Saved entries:

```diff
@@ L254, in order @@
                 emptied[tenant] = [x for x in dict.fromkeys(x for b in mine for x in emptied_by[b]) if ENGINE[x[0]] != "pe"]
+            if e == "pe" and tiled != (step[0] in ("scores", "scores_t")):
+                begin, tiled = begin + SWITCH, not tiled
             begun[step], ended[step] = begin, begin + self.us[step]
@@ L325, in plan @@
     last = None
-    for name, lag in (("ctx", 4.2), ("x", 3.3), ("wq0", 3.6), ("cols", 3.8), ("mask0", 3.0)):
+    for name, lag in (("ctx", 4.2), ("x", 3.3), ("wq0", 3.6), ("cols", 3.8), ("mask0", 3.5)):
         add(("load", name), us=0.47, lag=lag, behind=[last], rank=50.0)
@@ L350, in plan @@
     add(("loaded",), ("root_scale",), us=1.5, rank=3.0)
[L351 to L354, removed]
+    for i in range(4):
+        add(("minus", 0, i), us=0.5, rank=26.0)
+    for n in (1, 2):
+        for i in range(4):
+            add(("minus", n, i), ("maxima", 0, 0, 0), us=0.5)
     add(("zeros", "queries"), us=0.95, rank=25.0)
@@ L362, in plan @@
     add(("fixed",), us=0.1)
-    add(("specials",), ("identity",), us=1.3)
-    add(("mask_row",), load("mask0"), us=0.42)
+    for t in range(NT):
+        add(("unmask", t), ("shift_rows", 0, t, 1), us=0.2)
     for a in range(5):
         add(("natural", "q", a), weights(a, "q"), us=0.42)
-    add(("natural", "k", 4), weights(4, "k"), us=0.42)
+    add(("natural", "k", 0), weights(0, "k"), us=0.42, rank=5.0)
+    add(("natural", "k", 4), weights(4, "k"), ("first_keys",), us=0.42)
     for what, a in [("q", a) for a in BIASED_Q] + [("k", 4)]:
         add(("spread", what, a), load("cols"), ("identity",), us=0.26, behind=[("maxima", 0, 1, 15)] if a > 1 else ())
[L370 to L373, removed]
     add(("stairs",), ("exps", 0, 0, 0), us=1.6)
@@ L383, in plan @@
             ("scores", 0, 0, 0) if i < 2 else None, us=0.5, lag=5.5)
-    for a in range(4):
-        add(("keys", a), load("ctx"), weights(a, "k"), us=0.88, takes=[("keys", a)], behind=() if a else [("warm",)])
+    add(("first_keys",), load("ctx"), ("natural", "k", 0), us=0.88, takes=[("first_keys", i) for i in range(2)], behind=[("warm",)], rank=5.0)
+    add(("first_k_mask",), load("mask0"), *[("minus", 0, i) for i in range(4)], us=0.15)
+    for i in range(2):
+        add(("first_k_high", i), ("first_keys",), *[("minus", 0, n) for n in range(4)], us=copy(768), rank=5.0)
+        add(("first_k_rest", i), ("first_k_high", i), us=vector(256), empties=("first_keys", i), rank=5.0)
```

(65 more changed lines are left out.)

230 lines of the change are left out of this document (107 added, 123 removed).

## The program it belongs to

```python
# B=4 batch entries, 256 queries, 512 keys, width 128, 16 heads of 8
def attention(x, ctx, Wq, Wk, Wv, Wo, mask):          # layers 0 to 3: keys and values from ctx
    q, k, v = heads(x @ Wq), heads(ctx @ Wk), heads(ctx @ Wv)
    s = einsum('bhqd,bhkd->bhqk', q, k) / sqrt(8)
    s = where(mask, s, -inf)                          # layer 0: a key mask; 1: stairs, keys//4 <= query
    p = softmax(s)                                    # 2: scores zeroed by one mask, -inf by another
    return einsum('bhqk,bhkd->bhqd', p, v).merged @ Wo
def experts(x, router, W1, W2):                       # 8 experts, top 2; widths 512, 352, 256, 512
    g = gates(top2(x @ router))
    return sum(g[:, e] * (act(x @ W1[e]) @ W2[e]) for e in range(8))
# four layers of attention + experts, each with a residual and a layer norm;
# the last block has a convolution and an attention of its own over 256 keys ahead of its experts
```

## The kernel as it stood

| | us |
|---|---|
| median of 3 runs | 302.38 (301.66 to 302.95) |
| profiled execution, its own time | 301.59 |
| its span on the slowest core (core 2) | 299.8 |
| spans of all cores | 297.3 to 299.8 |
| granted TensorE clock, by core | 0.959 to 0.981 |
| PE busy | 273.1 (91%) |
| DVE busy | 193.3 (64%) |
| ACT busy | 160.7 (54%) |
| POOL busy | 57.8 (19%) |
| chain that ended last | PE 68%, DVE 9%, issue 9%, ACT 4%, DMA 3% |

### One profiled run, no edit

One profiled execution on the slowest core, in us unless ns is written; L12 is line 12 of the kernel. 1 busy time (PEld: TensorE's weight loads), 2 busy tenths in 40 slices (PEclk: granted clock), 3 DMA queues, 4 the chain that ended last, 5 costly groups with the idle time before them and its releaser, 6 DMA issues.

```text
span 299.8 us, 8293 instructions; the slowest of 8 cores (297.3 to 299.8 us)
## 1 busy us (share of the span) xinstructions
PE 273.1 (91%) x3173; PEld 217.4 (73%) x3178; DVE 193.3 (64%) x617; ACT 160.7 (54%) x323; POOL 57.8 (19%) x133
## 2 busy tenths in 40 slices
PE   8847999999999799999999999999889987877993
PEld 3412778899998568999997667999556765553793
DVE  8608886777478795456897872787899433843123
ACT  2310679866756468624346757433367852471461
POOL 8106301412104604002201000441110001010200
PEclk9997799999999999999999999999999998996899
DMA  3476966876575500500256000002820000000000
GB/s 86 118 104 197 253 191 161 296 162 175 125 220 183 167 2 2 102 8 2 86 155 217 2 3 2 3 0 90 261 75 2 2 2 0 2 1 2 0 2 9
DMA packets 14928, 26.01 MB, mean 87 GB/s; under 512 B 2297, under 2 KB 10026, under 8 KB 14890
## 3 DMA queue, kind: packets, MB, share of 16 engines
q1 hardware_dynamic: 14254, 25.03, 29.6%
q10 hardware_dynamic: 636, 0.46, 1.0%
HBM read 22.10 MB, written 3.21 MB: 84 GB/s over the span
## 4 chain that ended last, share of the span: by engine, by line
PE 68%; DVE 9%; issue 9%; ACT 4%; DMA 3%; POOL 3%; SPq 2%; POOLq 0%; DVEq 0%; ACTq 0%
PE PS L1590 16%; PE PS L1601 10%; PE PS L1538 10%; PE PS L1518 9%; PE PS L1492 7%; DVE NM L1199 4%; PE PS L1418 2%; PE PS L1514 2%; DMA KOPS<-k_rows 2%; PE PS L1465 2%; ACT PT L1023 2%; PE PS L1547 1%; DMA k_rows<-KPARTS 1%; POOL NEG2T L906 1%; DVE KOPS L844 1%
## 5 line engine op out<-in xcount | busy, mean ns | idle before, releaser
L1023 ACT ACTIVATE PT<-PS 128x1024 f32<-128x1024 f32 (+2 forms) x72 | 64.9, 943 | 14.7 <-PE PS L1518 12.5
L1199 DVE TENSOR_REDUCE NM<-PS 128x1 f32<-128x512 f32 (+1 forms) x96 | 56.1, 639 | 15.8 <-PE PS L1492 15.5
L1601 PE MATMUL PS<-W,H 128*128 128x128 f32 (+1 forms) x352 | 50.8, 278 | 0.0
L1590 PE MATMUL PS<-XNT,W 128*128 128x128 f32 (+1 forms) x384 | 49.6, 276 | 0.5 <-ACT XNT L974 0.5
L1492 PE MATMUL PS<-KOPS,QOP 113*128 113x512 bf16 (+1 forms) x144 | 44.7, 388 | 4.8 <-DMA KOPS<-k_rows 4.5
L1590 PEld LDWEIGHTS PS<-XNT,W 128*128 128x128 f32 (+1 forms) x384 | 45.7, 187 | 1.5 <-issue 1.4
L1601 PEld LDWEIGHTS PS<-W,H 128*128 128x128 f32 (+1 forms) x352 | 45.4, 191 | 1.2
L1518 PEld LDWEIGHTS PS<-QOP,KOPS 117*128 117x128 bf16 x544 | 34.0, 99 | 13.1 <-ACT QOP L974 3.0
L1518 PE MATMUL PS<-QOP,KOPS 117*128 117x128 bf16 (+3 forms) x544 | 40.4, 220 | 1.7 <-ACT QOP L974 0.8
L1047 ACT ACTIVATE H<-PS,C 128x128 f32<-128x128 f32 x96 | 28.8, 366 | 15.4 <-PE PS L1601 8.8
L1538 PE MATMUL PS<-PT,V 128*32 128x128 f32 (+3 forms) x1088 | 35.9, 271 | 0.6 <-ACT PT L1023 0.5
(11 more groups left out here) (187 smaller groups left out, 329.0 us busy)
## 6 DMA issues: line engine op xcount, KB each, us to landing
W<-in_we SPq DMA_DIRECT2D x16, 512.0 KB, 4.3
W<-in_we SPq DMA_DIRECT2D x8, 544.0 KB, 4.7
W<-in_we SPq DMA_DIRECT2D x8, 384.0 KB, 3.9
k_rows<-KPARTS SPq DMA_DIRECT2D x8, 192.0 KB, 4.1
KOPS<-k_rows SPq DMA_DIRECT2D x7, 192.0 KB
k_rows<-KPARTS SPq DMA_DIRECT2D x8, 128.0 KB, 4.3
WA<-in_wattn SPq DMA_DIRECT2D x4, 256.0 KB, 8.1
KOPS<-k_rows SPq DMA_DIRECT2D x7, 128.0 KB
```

Problem requirements:
Please go through the entries and show every line with the word "kernel".

Response area:
## The kernel as it stood
One profiled execution on the slowest core, in us unless ns is written; L12 is line 12 of the kernel. 1 busy time (PEld: TensorE's weight loads), 2 busy tenths in 40 slices (PEclk: granted clock), 3 DMA queues, 4 the chain that ended last, 5 costly groups with the idle time before them and its releaser, 6 DMA issues.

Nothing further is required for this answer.